CURE A PAGAMENTO. Solo a fine mese ha scoperto che le cure erano a suo carico e così, su 800 dirham pattuiti, ne ha ricevuti solo 200. Harriet avrebbe voluto tornare all’ospedale nei mesi successivi, dal momento che le irritazioni peggioravano, ma il suo datore di lavoro l’ha avvisata che se avesse lavorato meno delle ore pattuite, sarebbero scattate delle penalità. Non poteva permetterselo.

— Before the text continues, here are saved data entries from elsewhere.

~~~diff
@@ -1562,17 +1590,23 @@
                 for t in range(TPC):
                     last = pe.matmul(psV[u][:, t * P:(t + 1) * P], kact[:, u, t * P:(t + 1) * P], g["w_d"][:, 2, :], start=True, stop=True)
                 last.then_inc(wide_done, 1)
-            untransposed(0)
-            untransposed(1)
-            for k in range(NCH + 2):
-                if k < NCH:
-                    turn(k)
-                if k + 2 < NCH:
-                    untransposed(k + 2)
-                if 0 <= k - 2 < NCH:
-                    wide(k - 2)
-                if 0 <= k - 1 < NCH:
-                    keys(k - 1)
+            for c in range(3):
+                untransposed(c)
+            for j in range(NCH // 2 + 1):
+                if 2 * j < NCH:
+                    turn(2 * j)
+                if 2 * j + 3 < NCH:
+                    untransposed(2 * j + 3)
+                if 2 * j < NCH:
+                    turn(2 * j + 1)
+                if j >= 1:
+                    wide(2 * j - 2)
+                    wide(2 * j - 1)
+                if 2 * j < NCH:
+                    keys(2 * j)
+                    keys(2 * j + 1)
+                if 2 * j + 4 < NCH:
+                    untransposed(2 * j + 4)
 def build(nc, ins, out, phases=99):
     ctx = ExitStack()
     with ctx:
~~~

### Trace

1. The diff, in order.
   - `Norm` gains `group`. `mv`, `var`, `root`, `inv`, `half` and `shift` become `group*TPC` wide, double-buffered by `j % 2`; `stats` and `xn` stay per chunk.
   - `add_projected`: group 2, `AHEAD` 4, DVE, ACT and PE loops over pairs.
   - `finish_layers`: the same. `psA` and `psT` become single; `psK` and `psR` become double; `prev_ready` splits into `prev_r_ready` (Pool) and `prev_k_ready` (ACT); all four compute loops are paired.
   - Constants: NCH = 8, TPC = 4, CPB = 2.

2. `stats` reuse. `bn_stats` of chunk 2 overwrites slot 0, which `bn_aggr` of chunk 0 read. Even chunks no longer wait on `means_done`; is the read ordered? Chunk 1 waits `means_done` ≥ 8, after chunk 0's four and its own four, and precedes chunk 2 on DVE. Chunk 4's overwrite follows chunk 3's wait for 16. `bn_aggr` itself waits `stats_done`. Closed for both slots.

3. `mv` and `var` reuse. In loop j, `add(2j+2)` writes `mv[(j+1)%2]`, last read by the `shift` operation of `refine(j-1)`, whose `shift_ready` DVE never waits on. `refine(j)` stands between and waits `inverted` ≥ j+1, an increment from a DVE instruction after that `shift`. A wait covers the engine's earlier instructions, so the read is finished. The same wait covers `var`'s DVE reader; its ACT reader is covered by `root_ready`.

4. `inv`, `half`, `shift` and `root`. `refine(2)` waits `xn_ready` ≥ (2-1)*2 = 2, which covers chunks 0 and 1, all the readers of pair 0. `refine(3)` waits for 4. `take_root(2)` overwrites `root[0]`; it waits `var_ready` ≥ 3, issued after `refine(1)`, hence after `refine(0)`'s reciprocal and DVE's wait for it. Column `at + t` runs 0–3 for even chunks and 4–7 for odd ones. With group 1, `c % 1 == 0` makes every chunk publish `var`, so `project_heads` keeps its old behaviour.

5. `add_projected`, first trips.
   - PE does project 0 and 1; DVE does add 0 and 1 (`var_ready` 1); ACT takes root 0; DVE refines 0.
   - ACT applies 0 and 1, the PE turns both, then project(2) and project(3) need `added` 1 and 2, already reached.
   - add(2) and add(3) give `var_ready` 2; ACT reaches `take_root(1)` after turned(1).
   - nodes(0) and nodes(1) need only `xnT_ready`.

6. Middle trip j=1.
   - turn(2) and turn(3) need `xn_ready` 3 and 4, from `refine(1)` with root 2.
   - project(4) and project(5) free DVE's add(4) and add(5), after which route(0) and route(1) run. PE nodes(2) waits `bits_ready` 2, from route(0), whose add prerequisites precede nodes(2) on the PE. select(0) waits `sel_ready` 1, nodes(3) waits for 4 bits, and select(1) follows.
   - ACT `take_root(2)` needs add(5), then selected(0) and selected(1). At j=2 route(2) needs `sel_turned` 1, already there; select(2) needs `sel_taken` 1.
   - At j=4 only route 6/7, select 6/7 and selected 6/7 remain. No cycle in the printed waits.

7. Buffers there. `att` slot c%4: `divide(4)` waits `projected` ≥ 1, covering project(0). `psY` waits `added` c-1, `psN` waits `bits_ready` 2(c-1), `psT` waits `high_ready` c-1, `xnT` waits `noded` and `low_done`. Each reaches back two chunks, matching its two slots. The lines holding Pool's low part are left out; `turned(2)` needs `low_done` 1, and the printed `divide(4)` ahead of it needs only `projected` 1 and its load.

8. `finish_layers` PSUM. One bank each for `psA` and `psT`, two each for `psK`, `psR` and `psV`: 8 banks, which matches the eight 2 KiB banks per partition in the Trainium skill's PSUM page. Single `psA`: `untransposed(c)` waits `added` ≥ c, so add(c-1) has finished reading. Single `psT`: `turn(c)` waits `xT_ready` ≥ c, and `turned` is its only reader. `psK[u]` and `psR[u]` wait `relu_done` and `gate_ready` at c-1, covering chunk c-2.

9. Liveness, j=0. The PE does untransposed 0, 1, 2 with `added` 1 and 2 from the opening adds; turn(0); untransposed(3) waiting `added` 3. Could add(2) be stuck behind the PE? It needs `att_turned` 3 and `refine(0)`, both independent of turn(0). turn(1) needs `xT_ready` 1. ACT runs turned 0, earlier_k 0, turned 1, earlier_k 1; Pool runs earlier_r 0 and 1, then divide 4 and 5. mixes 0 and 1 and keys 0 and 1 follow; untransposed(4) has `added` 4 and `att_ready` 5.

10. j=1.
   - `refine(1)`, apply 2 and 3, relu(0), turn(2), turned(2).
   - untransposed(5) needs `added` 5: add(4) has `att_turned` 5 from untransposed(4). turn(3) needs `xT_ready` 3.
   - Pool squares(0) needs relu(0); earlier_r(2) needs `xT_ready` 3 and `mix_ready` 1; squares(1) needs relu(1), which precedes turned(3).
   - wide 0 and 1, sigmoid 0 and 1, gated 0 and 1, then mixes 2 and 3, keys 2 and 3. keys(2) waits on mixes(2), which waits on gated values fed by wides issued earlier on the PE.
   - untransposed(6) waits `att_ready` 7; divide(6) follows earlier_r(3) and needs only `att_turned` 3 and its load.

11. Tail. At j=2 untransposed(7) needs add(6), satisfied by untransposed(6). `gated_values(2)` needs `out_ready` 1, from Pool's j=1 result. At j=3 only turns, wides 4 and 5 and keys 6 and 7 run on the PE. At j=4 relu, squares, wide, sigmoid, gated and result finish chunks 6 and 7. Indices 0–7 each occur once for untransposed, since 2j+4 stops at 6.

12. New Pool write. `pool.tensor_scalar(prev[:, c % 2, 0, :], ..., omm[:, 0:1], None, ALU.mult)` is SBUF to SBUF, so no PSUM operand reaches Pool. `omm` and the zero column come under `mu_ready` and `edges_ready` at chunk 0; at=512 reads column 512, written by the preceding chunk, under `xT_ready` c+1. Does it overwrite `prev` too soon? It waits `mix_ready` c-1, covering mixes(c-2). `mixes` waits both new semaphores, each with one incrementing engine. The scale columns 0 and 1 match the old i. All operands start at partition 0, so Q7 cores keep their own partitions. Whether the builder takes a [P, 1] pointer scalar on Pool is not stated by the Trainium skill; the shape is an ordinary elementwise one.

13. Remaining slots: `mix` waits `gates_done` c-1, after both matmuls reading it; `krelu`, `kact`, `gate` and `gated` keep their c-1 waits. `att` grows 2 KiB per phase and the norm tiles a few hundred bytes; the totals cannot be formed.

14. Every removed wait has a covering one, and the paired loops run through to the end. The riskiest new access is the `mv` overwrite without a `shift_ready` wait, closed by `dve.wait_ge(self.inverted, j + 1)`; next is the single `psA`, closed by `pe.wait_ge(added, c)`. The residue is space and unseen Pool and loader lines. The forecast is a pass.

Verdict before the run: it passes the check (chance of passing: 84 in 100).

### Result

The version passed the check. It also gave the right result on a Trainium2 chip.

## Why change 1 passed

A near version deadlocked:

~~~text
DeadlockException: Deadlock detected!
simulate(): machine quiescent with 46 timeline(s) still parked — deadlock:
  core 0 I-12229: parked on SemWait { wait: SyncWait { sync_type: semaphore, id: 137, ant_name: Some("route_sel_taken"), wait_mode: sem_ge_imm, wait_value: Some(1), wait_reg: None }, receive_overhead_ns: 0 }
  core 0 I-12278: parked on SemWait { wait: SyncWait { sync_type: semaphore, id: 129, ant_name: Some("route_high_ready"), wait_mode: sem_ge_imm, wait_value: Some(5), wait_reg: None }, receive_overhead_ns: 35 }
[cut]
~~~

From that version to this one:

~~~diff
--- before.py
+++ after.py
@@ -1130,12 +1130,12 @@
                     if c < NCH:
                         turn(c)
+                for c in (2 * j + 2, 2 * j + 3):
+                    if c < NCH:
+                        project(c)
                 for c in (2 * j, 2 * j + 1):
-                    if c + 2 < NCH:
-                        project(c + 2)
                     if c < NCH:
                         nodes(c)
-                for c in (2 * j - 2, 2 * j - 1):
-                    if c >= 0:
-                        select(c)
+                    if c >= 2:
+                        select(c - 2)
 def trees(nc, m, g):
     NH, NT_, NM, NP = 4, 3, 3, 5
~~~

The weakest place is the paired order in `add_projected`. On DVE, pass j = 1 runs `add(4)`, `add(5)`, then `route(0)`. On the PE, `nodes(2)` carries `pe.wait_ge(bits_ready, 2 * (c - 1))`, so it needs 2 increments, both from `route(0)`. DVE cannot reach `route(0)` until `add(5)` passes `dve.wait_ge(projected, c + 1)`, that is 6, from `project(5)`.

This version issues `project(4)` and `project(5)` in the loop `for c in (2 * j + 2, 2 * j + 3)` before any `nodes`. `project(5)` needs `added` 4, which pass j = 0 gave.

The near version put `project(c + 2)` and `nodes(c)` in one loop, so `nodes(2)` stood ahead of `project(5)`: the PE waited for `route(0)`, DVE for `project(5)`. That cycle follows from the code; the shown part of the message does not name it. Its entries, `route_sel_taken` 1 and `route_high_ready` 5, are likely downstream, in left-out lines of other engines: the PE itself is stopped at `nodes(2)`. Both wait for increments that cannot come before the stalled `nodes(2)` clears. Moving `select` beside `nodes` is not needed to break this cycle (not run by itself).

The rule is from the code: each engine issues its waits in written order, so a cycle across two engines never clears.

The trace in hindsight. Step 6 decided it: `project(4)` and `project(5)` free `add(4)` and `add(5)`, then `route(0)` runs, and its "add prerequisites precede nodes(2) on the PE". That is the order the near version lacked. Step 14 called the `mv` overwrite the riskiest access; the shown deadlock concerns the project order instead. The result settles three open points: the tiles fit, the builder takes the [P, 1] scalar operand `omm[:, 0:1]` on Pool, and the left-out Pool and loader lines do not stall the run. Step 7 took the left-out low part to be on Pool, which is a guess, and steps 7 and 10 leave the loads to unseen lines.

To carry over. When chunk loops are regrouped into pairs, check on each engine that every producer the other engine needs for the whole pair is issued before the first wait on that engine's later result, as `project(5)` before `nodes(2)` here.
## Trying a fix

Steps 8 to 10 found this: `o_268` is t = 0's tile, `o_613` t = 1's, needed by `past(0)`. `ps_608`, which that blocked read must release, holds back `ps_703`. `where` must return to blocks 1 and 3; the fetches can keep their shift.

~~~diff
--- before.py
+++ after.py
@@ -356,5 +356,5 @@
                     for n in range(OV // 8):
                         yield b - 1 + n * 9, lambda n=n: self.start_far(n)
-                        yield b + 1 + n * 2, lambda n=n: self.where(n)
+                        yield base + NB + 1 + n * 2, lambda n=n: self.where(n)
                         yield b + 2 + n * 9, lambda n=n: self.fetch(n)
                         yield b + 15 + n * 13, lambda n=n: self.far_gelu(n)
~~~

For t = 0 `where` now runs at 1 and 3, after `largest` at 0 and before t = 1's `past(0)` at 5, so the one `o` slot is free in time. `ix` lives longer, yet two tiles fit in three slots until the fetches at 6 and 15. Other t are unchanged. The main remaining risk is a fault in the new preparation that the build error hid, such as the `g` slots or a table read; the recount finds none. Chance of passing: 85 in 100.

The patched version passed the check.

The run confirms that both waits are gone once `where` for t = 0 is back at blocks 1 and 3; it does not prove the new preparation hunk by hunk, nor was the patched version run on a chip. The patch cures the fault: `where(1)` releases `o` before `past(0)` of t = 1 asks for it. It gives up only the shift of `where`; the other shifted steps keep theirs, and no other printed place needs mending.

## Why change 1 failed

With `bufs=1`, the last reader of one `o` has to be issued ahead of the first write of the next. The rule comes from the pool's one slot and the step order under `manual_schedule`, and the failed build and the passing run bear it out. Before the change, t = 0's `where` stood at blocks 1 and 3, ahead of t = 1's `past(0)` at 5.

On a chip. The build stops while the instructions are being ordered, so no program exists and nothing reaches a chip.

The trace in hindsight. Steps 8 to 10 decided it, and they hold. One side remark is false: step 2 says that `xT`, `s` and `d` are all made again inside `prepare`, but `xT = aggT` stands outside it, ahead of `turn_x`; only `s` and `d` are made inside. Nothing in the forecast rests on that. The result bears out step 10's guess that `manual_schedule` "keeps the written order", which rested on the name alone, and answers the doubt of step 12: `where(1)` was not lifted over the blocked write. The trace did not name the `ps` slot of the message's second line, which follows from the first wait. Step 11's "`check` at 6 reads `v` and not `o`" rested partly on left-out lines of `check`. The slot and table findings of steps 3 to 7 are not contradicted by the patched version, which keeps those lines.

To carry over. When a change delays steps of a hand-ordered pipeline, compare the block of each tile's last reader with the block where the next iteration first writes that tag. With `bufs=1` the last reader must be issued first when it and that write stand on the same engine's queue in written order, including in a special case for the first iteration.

VIETATO BERE. In generale, interrompere il lavoro era proibito: non ci si poteva fermare né per mangiare, né per bere un bicchiere d’acqua. Un collega della ragazza, proveniente dal Kenya, un giorno è svenuto al pomeriggio per il caldo dentro l’aeroplano: l’aria condizionata non funzionava e lui non aveva mai potuto fermarsi per bere dal mattino. Molti rubavano delle bottigliette d’acqua all’interno degli aeroplani, con il terrore di essere scoperti.

ABUSI SESSUALI. Ogni volta che si chinava a terra, uno dei superiori di Harriet si allungava su di lei toccandole il fondoschiena con le natiche o con le parti basse. Se si lamentava per quel trattamento, quelli rispondevano: «Scusami, è la posizione della banana». Tutte le sue colleghe venivano trattate allo stesso modo e chi denunciava ufficialmente un caso veniva «accusata di essere una prostituta».

COSTRETTE A PROSTITUIRSI. In effetti, molte sue colleghe finivano per prostituirsi perché non avevano altra scelta. Lo stipendio, già di per sé misero, a volte non bastava neanche per mangiare. Nei miserabili container o logori appartamenti in cui venivano alloggiate le lavoratrici era vietato cucinare. Così si era costretti a comprare il cibo fuori. La stessa cosa valeva per i vestiti: bisognava per forza recarsi alle lavatrici automatiche. Solo per pulire l’uniforme (ed era obbligatorio), bisognava pagare quattro dirham.

CUCINARE DI NASCOSTO. Per sopravvivere, era indispensabile violare le regole, facendosi da mangiare all’aperto. Ma di nascosto e a notte fonda, per timore di essere scoperti. Al di fuori del suo complesso, costruito per sole donne, era in realtà pieno di uomini che gridavano perché uscissero in strada. Molte donne lo facevano, non per fare conoscenza, ma per prostituirsi e raggranellare qualche soldo in più. Molte si rifiutavano e finivano per essere stuprate anche solo nel breve tragitto dagli appartamenti al ristorante.

KAFALA. Dopo neanche un anno, Harriet ha deciso di cambiare lavoro, inviando a diverse aziende il suo curriculum. Tutte le risposte dicevano la stessa cosa: abbiamo bisogno che il tuo datore di lavoro dia il consenso. Stupita, chiese all’ufficio risorse umane della sua impresa di che cosa si trattava. E quelli le risposero che non poteva cambiare lavoro fino alla scadenza del contratto e che se l’avesse fatto, sarebbe stata cacciata dal paese. Il sistema chiamato kafala prevede appunto che il datore di lavoro possa disporre a piacimento del dipendente.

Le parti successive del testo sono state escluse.